Recommended PSBT Signing Flow¶

Overview¶

BDK 3.0 recommends a new way of signing transactions, keeping private key material out of the Wallet entirely. Use public descriptors in the Wallet for address derivation and coin tracking, build transactions with TxBuilder to obtain a PSBT, and then sign that PSBT using the Psbt::sign API from rust-bitcoin.

Why Do This?¶

In previous workflows it was common to construct a Wallet with a private descriptor, letting BDK both track coins and sign transactions. Mixing these responsibilities has a few downsides:

• Private key material lives in the same process as network I/O and coin selection. This is not necessary, and keeping the responsibility for private keys separate is simply good practice.
• It doesn't model most real signing architectures.
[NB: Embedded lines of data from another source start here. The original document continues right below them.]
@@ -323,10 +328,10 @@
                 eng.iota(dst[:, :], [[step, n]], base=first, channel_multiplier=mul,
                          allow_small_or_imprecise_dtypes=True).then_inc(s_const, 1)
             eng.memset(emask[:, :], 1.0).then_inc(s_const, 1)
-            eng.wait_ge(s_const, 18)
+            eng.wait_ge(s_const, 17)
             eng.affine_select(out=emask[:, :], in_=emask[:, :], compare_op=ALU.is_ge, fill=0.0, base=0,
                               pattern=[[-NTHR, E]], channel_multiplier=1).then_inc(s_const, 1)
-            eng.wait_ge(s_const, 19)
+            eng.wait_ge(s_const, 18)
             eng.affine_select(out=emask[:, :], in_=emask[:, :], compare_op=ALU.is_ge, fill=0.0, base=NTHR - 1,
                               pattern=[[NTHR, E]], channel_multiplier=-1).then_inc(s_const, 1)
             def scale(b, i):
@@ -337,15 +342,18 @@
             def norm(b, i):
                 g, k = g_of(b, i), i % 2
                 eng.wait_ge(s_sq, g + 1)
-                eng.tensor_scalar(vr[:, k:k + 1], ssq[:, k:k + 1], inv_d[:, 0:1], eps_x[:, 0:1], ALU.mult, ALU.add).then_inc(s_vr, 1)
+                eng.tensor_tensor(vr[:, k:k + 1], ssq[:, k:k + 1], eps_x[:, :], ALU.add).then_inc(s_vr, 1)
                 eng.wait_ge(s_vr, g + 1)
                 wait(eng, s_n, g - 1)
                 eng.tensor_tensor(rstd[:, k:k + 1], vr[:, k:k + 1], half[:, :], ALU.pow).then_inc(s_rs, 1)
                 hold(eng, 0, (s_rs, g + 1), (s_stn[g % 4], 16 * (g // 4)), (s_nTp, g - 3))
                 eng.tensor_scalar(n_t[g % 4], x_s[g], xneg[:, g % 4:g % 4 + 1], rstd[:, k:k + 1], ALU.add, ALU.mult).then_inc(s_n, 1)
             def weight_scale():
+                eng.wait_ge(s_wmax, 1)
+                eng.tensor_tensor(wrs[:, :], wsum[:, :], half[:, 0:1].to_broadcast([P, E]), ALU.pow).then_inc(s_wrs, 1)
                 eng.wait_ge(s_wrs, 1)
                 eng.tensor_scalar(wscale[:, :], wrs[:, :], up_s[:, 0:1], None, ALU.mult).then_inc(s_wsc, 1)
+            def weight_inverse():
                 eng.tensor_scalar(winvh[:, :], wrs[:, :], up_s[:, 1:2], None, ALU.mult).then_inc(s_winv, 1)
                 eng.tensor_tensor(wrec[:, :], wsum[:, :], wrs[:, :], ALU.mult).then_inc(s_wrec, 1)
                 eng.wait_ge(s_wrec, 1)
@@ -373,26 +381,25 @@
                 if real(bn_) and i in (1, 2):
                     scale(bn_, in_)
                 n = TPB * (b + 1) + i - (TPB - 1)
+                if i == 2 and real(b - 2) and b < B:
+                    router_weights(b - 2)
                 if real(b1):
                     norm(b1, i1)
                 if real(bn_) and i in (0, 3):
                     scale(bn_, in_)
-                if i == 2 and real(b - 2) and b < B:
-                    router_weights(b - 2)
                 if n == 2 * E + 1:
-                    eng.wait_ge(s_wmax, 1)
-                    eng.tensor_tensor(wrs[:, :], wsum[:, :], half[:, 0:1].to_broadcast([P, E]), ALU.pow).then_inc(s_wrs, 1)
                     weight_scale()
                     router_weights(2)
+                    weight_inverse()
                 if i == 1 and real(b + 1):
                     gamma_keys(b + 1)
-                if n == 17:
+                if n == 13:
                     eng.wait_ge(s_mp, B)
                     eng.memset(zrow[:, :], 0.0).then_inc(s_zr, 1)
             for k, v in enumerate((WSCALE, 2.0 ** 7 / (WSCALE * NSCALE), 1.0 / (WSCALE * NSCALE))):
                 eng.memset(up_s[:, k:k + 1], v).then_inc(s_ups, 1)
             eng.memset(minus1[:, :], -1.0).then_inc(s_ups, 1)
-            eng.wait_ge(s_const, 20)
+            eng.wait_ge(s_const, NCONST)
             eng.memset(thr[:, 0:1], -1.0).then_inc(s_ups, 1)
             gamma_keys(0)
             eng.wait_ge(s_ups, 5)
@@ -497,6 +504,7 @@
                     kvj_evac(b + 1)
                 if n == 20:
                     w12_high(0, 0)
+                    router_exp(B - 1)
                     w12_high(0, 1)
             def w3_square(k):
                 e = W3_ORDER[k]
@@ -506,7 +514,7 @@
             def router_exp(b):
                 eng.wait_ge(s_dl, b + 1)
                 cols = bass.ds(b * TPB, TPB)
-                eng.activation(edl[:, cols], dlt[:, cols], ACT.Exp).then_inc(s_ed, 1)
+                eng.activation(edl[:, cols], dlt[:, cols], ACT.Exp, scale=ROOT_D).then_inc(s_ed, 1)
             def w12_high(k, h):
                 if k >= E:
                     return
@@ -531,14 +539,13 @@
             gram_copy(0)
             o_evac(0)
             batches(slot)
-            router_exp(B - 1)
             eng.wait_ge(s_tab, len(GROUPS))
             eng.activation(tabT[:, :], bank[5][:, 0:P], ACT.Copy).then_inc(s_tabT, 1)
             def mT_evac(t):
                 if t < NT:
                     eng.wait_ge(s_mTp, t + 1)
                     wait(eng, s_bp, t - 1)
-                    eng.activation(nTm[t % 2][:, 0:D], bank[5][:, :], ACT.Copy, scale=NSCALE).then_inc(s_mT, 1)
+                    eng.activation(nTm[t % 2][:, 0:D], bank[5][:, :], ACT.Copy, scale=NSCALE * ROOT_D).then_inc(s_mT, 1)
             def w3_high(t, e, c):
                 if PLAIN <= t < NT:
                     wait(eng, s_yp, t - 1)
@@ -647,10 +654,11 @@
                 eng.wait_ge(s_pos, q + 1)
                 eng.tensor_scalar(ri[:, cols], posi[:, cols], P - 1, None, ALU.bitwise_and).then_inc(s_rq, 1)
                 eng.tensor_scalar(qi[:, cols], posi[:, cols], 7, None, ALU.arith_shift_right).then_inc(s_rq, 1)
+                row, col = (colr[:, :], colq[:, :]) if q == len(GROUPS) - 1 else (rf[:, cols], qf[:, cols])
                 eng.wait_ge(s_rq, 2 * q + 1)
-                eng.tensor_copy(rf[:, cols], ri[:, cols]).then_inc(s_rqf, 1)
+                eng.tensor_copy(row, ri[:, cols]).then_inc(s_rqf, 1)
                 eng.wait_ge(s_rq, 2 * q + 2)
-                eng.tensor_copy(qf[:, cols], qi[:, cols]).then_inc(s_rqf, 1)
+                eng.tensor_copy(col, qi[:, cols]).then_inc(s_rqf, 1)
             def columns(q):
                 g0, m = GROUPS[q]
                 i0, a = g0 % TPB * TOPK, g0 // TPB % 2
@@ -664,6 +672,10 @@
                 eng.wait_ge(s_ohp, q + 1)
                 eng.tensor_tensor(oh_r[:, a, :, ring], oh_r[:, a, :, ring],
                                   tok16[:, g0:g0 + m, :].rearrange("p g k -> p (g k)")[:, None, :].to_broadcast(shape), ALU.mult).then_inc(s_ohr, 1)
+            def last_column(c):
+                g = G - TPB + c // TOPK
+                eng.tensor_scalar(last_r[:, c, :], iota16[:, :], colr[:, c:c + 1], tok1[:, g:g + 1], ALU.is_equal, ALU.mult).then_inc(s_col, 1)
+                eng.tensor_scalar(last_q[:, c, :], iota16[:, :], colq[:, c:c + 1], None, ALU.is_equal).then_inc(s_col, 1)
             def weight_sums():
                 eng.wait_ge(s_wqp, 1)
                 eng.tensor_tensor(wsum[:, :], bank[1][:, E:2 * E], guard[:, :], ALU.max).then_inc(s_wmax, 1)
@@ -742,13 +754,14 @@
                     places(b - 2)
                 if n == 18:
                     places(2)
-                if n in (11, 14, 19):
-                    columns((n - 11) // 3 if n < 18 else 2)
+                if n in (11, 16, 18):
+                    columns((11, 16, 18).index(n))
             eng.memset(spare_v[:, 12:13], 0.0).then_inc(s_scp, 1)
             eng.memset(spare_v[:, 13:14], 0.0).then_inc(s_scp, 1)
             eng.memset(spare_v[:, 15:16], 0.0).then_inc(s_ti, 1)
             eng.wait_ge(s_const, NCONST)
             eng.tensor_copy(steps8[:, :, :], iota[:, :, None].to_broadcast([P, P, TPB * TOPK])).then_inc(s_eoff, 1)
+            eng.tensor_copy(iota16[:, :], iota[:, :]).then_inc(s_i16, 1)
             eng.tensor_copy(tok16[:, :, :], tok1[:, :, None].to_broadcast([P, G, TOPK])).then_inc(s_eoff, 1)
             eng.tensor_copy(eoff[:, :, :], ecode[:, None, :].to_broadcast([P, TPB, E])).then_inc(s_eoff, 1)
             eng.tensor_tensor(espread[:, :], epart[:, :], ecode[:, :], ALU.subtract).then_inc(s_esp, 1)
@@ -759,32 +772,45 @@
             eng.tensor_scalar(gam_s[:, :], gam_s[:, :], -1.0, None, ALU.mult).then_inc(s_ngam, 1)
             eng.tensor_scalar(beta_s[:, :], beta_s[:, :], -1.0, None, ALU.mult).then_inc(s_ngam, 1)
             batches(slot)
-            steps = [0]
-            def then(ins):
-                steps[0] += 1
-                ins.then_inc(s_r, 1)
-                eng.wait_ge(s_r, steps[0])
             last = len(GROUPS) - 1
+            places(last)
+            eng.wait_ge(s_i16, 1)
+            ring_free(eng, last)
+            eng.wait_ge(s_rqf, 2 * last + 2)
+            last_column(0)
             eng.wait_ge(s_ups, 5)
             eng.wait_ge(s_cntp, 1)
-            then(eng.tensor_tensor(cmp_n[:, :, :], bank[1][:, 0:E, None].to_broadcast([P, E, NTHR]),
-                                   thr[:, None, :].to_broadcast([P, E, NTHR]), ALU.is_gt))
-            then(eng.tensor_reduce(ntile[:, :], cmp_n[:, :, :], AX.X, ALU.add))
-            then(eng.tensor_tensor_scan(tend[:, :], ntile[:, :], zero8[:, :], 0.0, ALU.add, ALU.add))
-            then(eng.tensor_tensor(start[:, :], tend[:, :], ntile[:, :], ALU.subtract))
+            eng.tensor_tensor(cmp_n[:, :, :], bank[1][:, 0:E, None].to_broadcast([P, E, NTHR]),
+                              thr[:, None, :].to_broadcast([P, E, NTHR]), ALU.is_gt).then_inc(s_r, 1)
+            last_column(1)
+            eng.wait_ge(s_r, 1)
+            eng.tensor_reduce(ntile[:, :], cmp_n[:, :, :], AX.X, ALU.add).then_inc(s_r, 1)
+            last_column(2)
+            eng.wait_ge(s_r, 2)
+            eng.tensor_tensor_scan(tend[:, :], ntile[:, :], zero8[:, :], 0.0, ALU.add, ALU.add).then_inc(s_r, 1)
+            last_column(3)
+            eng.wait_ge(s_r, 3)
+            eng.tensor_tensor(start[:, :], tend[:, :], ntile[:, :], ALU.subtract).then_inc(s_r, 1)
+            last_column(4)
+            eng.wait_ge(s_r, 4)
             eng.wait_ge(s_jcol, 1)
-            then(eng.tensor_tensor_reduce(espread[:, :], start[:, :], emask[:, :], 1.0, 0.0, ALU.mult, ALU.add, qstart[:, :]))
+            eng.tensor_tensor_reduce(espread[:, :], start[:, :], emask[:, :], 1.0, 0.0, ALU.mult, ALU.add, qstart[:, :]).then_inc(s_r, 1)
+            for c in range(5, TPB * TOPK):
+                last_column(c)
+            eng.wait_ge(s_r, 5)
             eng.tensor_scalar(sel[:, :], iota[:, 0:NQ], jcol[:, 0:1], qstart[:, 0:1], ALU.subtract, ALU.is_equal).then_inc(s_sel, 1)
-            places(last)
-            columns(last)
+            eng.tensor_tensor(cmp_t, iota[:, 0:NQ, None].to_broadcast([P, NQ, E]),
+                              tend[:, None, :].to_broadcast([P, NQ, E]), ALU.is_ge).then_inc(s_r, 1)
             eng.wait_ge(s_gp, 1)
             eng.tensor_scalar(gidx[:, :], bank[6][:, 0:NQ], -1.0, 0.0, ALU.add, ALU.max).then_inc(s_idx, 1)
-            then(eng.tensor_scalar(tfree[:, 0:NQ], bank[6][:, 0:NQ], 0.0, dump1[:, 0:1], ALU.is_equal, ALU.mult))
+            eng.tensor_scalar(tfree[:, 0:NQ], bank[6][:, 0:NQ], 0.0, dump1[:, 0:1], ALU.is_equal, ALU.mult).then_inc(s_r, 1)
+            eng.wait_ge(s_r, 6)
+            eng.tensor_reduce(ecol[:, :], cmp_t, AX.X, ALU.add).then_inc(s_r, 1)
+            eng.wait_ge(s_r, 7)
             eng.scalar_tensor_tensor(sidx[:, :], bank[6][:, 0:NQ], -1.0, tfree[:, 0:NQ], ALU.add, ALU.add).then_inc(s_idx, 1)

In practice, keys often live on a hardware device, in a separate process, or behind an HSM. Adding them to the Wallet for the duration of the process is unecessary, and many applications were already separating these concerns in less ergonomic ways than is now possible.
• PSBTs exist precisely to separate these roles. The PSBT format was designed so that an unsigned transaction can be handed off to one or more independent signers, and keeping that separation in code makes the design explicit.

The Recommended Flow¶

1. Create the Wallet with Public Descriptors¶

Use public descriptors to create your Wallet:

use bdk_wallet::Wallet;
use bitcoin::Network;

let descriptor = Miniscript12Descriptor::<Miniscript12DescriptorPublicKey>::from_str("tr([5bc5d243/86'/1'/0']tpubDC72NVP1.../0/*)#xh44xwsp").unwrap();

let wallet = Wallet::create_single(descriptor)
    .network(Network::Regtest)
    .create_wallet_no_persist()?;

The Wallet can now derive addresses, track UTXOs, and build transactions without ever holding a private key.

2. Build a PSBT with TxBuilder¶

use bdk_wallet::wallet::tx_builder::TxOrdering;
use bitcoin::Amount;

let recipient = Address::from_str("bc1q...")?.assume_checked();

let mut psbt = {
    let mut builder = wallet.build_tx();
    builder
        .add_recipient(recipient.script_pubkey(), Amount::from_sat(50_000));
    builder.finish()?
};

3. Sign with Psbt::sign¶

Load your private key separately — from secure storage, a hardware wallet integration, or an air-gapped device, and call Psbt::sign directly on the PSBT:

// You must use miniscript 13.0.0 or above for this to work, see https://github.com/rust-bitcoin/rust-miniscript/pull/851
let secp = bitcoin::secp256k1::Secp256k1::new();
let result: (Descriptor<DescriptorPublicKey>, KeyMap) = Descriptor::parse_descriptor(&secp, "tr(tprv8ZgxMBicQKsPdWAHbugK.../86'/1'/0'/0/*)#x627tk5a").unwrap();
let keymap = &result.1;
psbt.sign(keymap, &secp);

Psbt::sign accepts anything that implements rust-bitcoin's GetKey trait.

4. Finalize and Broadcast¶

use bdk_wallet::miniscript::psbt::PsbtExt;

let finalized = psbt.finalize(&secp)?;
let tx = psbt.extract_tx()?;
client.broadcast(&tx)?;

Summary¶

This separation means your signing code can be swapped out or upgraded independently of your wallet logic, and private key material never needs to touch the same code paths as network I/O or persistence.